A cobrança de 20% de imposto de importação sobre compras internacionais de até US$ 50 poderá voltar a valer a partir de setembro. A retomada depende da tramitação da Medida Provisória nº 1.357/2026, que permite zerar a alíquota para essas remessas e ainda precisa ser analisada pelo Congresso Nacional.
A medida provisória foi publicada em maio e teve a vigência prorrogada até 8 de setembro. Caso o texto não seja aprovado ou substituído por outra norma que mantenha a desoneração, a autorização para aplicação da alíquota zero perderá validade. Com isso, a partir de 9 de setembro, a tributação de 20% poderá voltar a incidir sobre as compras enquadradas na regra.
A chamada “taxa das blusinhas” é aplicada às compras internacionais de baixo valor e tem impacto direto sobre consumidores que utilizam plataformas estrangeiras para adquirir roupas, eletrônicos, acessórios e outros produtos.
Medida ainda depende do Congresso
As medidas provisórias têm força de lei desde a publicação, mas precisam ser aprovadas pelo Congresso para continuar em vigor de forma definitiva. O prazo inicial é de 60 dias, com possibilidade de uma prorrogação pelo mesmo período.

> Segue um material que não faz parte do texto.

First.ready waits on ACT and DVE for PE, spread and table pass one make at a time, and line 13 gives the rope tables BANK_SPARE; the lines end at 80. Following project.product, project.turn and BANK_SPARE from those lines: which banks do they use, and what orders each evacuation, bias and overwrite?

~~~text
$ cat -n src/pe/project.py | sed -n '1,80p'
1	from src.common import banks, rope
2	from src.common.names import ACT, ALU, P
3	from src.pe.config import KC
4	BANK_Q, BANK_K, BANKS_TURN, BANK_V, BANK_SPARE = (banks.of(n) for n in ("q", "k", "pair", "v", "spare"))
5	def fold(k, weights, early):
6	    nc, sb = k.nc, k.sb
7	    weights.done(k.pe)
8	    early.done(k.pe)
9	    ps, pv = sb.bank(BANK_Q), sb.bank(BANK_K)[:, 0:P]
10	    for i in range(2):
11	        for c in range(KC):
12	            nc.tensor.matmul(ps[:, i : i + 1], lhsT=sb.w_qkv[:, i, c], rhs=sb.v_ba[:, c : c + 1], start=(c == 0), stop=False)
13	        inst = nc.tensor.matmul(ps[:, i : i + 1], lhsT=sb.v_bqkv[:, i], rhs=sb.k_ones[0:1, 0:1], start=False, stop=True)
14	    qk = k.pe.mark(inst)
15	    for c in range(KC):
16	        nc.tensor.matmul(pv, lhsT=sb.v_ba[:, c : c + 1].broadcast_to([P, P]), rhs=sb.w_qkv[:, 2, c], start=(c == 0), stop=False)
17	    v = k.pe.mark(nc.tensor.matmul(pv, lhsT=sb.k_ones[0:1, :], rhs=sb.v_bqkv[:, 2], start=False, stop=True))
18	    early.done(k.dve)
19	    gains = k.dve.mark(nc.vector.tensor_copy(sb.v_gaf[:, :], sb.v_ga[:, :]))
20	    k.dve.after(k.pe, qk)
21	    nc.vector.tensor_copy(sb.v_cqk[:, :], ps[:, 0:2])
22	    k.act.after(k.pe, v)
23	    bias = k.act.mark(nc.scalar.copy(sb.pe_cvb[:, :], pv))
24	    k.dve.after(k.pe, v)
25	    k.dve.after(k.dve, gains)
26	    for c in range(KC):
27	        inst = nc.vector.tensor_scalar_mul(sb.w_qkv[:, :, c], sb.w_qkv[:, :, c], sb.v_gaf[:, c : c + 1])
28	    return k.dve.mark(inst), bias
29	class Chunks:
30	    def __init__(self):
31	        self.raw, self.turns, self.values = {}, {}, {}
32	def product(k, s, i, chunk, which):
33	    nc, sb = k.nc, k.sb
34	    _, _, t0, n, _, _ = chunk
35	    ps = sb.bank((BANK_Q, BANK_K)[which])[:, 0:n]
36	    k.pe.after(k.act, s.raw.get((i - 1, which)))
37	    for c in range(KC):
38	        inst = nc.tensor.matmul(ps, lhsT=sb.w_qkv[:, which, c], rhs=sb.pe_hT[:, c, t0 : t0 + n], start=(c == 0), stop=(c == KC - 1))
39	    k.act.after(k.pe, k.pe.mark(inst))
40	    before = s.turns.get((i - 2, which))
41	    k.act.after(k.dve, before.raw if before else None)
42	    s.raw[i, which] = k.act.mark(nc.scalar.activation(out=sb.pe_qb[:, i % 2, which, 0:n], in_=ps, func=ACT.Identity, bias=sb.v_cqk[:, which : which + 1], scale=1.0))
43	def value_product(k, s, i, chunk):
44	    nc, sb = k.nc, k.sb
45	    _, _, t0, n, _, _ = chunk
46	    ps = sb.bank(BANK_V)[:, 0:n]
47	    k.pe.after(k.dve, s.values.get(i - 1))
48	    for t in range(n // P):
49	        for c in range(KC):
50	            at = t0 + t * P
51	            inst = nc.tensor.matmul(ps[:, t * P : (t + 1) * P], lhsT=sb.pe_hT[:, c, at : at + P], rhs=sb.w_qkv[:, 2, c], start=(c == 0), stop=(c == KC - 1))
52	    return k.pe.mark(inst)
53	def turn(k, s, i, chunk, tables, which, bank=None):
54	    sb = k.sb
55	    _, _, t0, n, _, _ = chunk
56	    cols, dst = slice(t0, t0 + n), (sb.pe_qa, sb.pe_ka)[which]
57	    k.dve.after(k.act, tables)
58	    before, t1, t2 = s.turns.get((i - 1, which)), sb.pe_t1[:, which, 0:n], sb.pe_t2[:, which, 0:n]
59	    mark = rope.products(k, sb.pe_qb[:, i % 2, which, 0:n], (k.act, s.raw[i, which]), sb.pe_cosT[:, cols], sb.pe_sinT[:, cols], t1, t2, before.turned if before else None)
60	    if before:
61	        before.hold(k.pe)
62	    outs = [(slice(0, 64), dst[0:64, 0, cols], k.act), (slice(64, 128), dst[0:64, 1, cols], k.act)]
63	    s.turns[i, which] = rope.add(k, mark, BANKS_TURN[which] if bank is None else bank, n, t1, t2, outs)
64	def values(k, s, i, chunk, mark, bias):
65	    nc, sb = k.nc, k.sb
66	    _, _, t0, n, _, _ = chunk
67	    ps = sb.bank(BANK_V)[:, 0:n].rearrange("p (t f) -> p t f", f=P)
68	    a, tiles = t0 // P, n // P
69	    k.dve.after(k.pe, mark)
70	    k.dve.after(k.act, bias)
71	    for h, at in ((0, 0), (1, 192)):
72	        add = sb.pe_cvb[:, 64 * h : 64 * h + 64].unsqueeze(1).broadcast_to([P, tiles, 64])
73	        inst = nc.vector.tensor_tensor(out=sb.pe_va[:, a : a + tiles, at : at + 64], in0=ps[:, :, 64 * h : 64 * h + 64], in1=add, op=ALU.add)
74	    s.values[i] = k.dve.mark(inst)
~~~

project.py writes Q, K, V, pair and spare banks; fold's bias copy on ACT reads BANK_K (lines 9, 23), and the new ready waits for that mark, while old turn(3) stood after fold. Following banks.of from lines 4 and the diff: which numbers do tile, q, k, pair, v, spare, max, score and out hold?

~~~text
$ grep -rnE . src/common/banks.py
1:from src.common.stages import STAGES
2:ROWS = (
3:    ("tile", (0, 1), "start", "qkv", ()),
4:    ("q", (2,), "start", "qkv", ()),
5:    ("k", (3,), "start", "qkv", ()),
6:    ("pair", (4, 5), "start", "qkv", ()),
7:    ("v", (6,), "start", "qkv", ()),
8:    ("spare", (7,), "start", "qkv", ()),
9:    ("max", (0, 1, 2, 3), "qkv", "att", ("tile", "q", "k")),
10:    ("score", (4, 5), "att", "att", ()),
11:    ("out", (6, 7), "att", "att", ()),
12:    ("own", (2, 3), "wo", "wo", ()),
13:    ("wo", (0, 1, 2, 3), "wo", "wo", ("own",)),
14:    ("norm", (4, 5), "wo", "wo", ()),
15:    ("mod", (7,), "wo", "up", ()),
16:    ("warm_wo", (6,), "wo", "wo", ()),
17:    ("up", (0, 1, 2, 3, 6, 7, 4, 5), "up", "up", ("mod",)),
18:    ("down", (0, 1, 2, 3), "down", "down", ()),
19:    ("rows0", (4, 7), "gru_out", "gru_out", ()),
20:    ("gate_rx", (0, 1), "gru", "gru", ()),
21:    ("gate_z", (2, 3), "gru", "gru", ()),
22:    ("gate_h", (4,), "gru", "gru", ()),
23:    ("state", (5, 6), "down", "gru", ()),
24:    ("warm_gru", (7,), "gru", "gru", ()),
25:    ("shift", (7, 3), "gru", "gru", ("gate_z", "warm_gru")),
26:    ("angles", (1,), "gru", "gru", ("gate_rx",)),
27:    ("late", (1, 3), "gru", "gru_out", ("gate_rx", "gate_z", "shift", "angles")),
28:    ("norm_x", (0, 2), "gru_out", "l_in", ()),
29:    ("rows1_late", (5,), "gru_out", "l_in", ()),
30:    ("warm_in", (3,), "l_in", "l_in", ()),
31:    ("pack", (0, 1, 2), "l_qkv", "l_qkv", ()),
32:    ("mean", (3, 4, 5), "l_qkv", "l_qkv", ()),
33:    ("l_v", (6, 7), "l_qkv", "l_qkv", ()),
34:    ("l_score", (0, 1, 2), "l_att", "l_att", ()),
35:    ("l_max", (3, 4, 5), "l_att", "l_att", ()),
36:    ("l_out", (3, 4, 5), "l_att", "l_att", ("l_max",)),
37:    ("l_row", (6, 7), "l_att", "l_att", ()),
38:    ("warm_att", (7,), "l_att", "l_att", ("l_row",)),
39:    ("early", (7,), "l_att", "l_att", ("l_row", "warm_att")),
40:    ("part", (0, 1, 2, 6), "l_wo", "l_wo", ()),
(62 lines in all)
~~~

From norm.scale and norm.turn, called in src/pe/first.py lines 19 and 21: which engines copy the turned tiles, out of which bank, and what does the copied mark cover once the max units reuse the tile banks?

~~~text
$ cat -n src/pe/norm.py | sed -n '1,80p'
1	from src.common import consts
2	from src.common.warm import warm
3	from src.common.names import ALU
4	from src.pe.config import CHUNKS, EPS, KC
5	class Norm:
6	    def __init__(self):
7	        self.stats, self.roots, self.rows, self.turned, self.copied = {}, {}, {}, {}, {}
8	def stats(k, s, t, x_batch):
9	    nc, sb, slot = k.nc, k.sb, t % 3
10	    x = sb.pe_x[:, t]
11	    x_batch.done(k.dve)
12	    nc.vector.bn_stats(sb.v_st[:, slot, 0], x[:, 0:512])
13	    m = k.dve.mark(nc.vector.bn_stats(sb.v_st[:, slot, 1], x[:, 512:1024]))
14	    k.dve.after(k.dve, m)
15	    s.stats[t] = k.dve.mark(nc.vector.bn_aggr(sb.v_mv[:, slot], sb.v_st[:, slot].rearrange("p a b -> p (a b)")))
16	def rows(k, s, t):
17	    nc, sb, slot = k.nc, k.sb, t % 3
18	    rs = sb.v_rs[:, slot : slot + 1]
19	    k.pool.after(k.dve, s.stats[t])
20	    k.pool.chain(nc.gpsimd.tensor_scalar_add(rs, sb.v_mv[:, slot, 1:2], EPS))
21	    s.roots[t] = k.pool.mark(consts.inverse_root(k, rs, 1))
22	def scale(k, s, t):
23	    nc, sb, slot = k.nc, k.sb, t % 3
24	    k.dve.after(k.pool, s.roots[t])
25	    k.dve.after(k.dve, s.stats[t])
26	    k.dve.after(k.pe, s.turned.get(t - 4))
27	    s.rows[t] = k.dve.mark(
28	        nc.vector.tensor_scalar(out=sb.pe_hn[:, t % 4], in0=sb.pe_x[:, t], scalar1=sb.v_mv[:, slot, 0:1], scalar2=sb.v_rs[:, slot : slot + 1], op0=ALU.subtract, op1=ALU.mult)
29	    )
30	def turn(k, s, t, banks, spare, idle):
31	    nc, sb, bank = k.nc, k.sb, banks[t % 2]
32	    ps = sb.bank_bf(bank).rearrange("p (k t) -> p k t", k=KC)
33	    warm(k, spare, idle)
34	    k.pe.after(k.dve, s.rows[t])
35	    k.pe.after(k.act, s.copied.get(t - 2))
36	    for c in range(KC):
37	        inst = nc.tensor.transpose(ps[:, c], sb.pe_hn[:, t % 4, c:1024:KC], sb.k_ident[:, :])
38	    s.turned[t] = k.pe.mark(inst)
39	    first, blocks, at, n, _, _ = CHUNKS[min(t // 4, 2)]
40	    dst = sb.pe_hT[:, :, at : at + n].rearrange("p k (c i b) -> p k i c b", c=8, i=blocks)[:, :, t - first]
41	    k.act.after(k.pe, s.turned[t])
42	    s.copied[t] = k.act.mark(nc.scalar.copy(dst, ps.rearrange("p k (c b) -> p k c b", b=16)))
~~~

No caso da MP nº 1.357/2026, ainda é necessária a instalação de uma comissão mista, formada por deputados e senadores, para analisar o texto e elaborar um parecer. Depois, a proposta deverá ser votada pelos plenários da Câmara dos Deputados e do Senado.

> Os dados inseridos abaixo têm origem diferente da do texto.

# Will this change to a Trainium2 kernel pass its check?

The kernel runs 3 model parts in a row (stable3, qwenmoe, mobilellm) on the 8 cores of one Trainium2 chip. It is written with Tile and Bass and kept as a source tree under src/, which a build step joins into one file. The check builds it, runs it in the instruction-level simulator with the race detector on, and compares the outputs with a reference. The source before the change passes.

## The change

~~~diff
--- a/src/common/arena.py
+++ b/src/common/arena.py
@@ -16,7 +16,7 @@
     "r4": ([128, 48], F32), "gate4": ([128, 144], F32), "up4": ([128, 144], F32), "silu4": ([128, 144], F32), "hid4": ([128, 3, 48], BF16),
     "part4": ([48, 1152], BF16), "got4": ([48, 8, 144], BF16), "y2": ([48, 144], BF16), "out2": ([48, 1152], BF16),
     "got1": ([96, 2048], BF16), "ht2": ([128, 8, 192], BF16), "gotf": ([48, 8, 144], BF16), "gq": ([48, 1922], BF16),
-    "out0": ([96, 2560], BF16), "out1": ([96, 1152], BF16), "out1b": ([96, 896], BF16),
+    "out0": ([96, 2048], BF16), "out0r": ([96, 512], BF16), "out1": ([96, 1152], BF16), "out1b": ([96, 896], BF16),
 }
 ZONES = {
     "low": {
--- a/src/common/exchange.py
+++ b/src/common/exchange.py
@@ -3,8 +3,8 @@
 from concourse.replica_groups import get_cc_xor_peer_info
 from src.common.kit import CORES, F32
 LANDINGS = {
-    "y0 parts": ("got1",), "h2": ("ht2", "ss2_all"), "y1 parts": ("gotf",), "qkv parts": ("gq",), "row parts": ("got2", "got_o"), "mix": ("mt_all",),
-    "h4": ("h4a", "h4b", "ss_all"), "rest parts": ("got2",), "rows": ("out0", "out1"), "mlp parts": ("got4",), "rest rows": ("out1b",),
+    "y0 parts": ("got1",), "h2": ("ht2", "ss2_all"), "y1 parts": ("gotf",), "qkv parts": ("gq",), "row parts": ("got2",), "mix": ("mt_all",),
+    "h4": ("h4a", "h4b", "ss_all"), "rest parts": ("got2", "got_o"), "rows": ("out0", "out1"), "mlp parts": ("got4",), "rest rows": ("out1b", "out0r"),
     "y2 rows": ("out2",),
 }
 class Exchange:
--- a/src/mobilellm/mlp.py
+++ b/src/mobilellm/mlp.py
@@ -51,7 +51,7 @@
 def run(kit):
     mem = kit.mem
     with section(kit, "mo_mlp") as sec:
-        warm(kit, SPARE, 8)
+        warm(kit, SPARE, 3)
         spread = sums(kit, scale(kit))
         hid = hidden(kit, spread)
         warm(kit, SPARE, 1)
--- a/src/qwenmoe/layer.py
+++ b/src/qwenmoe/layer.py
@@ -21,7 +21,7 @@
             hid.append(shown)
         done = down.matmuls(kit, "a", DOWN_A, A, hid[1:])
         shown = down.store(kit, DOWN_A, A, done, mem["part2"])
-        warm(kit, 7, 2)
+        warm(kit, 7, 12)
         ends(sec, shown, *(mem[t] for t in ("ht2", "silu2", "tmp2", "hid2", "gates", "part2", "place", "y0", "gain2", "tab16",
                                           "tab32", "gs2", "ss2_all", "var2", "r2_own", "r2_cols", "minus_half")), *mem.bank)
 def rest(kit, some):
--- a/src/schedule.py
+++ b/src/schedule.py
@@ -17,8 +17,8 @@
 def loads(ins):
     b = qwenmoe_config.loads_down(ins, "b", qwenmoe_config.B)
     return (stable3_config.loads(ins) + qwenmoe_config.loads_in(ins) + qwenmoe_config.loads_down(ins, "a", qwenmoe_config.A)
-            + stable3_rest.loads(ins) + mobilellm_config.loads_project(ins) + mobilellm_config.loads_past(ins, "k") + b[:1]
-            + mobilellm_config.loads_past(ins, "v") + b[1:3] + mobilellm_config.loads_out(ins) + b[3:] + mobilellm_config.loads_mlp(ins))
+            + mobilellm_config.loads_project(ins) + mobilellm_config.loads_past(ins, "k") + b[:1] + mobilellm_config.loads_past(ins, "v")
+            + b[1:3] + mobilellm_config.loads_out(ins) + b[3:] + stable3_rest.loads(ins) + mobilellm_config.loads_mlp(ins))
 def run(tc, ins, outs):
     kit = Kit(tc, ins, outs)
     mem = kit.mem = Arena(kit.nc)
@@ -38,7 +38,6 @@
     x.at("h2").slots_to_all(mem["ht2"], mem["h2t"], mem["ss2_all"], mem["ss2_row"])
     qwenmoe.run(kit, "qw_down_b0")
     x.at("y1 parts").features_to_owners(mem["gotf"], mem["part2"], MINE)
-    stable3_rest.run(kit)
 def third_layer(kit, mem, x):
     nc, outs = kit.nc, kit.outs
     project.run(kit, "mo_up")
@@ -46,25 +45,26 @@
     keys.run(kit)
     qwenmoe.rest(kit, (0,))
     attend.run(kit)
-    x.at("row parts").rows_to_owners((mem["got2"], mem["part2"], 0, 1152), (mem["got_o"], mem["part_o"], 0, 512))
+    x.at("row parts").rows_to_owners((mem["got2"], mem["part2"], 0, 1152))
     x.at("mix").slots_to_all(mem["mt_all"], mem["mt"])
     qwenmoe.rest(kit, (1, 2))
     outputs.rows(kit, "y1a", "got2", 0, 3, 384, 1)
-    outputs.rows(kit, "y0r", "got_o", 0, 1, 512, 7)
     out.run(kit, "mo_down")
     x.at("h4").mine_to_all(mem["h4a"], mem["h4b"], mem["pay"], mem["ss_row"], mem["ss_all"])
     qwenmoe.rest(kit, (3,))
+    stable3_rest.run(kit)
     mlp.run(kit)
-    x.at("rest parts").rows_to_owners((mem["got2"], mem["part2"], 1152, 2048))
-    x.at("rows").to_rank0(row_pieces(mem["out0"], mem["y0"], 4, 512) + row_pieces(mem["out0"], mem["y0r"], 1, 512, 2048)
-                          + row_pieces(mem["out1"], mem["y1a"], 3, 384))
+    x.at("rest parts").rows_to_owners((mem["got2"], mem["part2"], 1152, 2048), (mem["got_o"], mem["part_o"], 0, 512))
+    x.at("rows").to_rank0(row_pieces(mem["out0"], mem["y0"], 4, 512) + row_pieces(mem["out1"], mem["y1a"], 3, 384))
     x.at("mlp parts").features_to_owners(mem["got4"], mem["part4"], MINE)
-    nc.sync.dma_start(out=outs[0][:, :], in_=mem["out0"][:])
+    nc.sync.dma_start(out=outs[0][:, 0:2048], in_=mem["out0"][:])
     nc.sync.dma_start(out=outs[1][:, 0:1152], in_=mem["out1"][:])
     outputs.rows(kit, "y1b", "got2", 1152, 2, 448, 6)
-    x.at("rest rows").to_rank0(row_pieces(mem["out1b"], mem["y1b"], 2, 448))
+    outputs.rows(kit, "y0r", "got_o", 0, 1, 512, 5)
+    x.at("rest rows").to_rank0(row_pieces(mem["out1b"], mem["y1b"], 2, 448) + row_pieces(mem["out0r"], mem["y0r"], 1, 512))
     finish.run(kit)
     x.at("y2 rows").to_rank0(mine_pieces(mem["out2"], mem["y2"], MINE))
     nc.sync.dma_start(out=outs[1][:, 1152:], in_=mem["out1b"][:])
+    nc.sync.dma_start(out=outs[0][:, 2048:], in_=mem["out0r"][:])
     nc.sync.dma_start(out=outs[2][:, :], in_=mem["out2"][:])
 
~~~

Caso ocorram alterações durante a tramitação, o texto poderá retornar para análise da outra Casa.
Disputa envolve consumidores e comércio
A tributação das compras internacionais de baixo valor é alvo de divergências entre consumidores, plataformas estrangeiras e o comércio brasileiro.
Consumidores e setores que utilizam as plataformas internacionais apontam que a cobrança eleva o preço final dos produtos, especialmente nas compras de menor valor.
Já representantes do varejo nacional defendem regras tributárias semelhantes para produtos importados e nacionais. O argumento é de que uma tributação menor sobre remessas estrangeiras poderia gerar uma diferença de competitividade em relação ao comércio brasileiro.
A definição sobre a manutenção ou não da alíquota zero ocorre em meio ao calendário eleitoral e a um cenário de negociações entre o governo federal e o Congresso Nacional.
Até o momento, a desoneração permanece vinculada à validade da medida provisória. Sem a aprovação de uma nova regra, a cobrança de 20% poderá ser retomada em setembro.